- _Your goal_:
A word-for-word transcript of every entry is required.

- _Entries supplied_:
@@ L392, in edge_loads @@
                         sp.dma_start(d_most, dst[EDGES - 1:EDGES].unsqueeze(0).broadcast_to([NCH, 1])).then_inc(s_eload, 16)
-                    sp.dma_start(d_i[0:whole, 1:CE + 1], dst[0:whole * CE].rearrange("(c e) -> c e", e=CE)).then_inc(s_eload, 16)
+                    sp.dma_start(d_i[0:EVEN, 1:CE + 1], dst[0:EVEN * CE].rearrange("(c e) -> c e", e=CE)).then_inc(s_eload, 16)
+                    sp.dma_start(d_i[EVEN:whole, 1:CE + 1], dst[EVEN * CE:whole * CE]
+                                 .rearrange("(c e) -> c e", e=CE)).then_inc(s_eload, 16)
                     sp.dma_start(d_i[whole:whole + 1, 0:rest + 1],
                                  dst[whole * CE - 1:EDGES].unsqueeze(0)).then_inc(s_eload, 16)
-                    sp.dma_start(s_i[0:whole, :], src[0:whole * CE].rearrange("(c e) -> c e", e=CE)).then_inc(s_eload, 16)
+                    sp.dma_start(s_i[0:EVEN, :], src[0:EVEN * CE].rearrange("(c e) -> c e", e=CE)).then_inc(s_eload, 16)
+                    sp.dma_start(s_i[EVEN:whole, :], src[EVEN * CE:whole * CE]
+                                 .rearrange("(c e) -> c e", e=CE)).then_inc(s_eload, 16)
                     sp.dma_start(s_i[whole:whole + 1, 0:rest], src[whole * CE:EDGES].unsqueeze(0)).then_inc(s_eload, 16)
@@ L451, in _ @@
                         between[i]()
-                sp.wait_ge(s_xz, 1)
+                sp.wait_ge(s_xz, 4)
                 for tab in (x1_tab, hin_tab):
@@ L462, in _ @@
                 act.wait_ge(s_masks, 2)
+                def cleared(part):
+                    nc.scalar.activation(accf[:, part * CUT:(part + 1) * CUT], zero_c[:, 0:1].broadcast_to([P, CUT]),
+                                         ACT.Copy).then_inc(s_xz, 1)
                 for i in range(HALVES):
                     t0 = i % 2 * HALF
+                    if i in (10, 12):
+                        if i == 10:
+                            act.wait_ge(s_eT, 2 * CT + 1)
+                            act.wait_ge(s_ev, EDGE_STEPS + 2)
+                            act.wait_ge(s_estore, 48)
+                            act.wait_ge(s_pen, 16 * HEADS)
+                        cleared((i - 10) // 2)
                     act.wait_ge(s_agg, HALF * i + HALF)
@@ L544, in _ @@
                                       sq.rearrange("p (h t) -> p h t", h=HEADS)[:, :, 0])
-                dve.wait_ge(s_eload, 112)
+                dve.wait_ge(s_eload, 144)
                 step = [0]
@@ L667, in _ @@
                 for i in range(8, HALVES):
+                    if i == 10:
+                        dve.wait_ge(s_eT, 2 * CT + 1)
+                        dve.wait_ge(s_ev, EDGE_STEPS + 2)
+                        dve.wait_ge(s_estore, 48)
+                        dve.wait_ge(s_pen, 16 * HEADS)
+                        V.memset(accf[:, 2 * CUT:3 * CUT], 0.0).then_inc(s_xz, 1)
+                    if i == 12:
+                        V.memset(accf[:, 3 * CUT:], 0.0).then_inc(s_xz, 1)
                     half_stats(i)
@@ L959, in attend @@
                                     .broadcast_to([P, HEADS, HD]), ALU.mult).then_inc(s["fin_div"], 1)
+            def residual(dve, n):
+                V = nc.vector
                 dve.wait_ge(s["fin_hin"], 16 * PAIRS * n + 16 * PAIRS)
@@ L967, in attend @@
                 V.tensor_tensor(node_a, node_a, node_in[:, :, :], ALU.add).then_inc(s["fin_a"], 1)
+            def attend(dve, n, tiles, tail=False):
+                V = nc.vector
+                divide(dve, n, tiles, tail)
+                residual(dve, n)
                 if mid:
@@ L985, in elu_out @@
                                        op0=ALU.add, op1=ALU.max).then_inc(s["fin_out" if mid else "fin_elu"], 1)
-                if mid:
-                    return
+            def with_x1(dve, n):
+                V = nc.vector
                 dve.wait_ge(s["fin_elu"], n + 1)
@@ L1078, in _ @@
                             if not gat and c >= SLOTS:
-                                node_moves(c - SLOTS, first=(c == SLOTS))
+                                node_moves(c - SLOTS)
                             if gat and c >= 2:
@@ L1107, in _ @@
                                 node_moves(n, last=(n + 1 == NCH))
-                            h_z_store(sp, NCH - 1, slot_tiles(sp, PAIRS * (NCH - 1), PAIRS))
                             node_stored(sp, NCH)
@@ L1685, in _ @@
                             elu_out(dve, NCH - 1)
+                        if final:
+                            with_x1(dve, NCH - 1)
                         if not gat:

- _Your solution_:
@@ L392, in edge_loads @@
                         sp.dma_start(d_most, dst[EDGES - 1:EDGES].unsqueeze(0).broadcast_to([NCH, 1])).then_inc(s_eload, 16)
-                    sp.dma_start(d_i[0:whole, 1:CE + 1], dst[0:whole * CE].rearrange("(c e) -> c e", e=CE)).then_inc(s_eload, 16)
+                    sp.dma_start(d_i[0:EVEN, 1:CE + 1], dst[0:EVEN * CE].rearrange("(c e) -> c e", e=CE)).then_inc(s_eload, 16)
+                    sp.dma_start(d_i[EVEN:whole, 1:CE + 1], dst[EVEN * CE:whole * CE]
+                                 .rearrange("(c e) -> c e", e=CE)).then_inc(s_eload, 16)
                     sp.dma_start(d_i[whole:whole + 1, 0:rest + 1],
                                  dst[whole * CE - 1:EDGES].unsqueeze(0)).then_inc(s_eload, 16)
-                    sp.dma_start(s_i[0:whole, :], src[0:whole * CE].rearrange("(c e) -> c e", e=CE)).then_inc(s_eload, 16)
+                    sp.dma_start(s_i[0:EVEN, :], src[0:EVEN * CE].rearrange("(c e) -> c e", e=CE)).then_inc(s_eload, 16)
+                    sp.dma_start(s_i[EVEN:whole, :], src[EVEN * CE:whole * CE]
+                                 .rearrange("(c e) -> c e", e=CE)).then_inc(s_eload, 16)
                     sp.dma_start(s_i[whole:whole + 1, 0:rest], src[whole * CE:EDGES].unsqueeze(0)).then_inc(s_eload, 16)
@@ L451, in _ @@
                         between[i]()
-                sp.wait_ge(s_xz, 1)
+                sp.wait_ge(s_xz, 4)
                 for tab in (x1_tab, hin_tab):
@@ L462, in _ @@
                 act.wait_ge(s_masks, 2)
+                def cleared(part):
+                    nc.scalar.activation(accf[:, part * CUT:(part + 1) * CUT], zero_c[:, 0:1].broadcast_to([P, CUT]),
+                                         ACT.Copy).then_inc(s_xz, 1)
                 for i in range(HALVES):
                     t0 = i % 2 * HALF
+                    if i in (10, 12):
+                        if i == 10:
+                            act.wait_ge(s_eT, 2 * CT + 1)
+                            act.wait_ge(s_ev, EDGE_STEPS + 2)
+                            act.wait_ge(s_estore, 48)
+                            act.wait_ge(s_pen, 16 * HEADS)
+                        cleared((i - 10) // 2)
                     act.wait_ge(s_agg, HALF * i + HALF)
@@ L544, in _ @@
                                       sq.rearrange("p (h t) -> p h t", h=HEADS)[:, :, 0])
-                dve.wait_ge(s_eload, 112)
+                dve.wait_ge(s_eload, 144)
                 step = [0]
@@ L667, in _ @@
                 for i in range(8, HALVES):
+                    if i == 10:
+                        dve.wait_ge(s_eT, 2 * CT + 1)
+                        dve.wait_ge(s_ev, EDGE_STEPS + 2)
+                        dve.wait_ge(s_estore, 48)
+                        dve.wait_ge(s_pen, 16 * HEADS)
+                        V.memset(accf[:, 2 * CUT:3 * CUT], 0.0).then_inc(s_xz, 1)
+                    if i == 12:
+                        V.memset(accf[:, 3 * CUT:], 0.0).then_inc(s_xz, 1)
                     half_stats(i)
@@ L959, in attend @@
                                     .broadcast_to([P, HEADS, HD]), ALU.mult).then_inc(s["fin_div"], 1)
+            def residual(dve, n):
+                V = nc.vector
                 dve.wait_ge(s["fin_hin"], 16 * PAIRS * n + 16 * PAIRS)
@@ L967, in attend @@
                 V.tensor_tensor(node_a, node_a, node_in[:, :, :], ALU.add).then_inc(s["fin_a"], 1)
+            def attend(dve, n, tiles, tail=False):
+                V = nc.vector
+                divide(dve, n, tiles, tail)
+                residual(dve, n)
                 if mid:
@@ L985, in elu_out @@
                                        op0=ALU.add, op1=ALU.max).then_inc(s["fin_out" if mid else "fin_elu"], 1)
-                if mid:
-                    return
+            def with_x1(dve, n):
+                V = nc.vector
                 dve.wait_ge(s["fin_elu"], n + 1)
@@ L1078, in _ @@
                             if not gat and c >= SLOTS:
-                                node_moves(c - SLOTS, first=(c == SLOTS))
+                                node_moves(c - SLOTS)
                             if gat and c >= 2:
@@ L1107, in _ @@
                                 node_moves(n, last=(n + 1 == NCH))
-                            h_z_store(sp, NCH - 1, slot_tiles(sp, PAIRS * (NCH - 1), PAIRS))
                             node_stored(sp, NCH)
@@ L1685, in _ @@
                             elu_out(dve, NCH - 1)
+                        if final:
+                            with_x1(dve, NCH - 1)
                         if not gat:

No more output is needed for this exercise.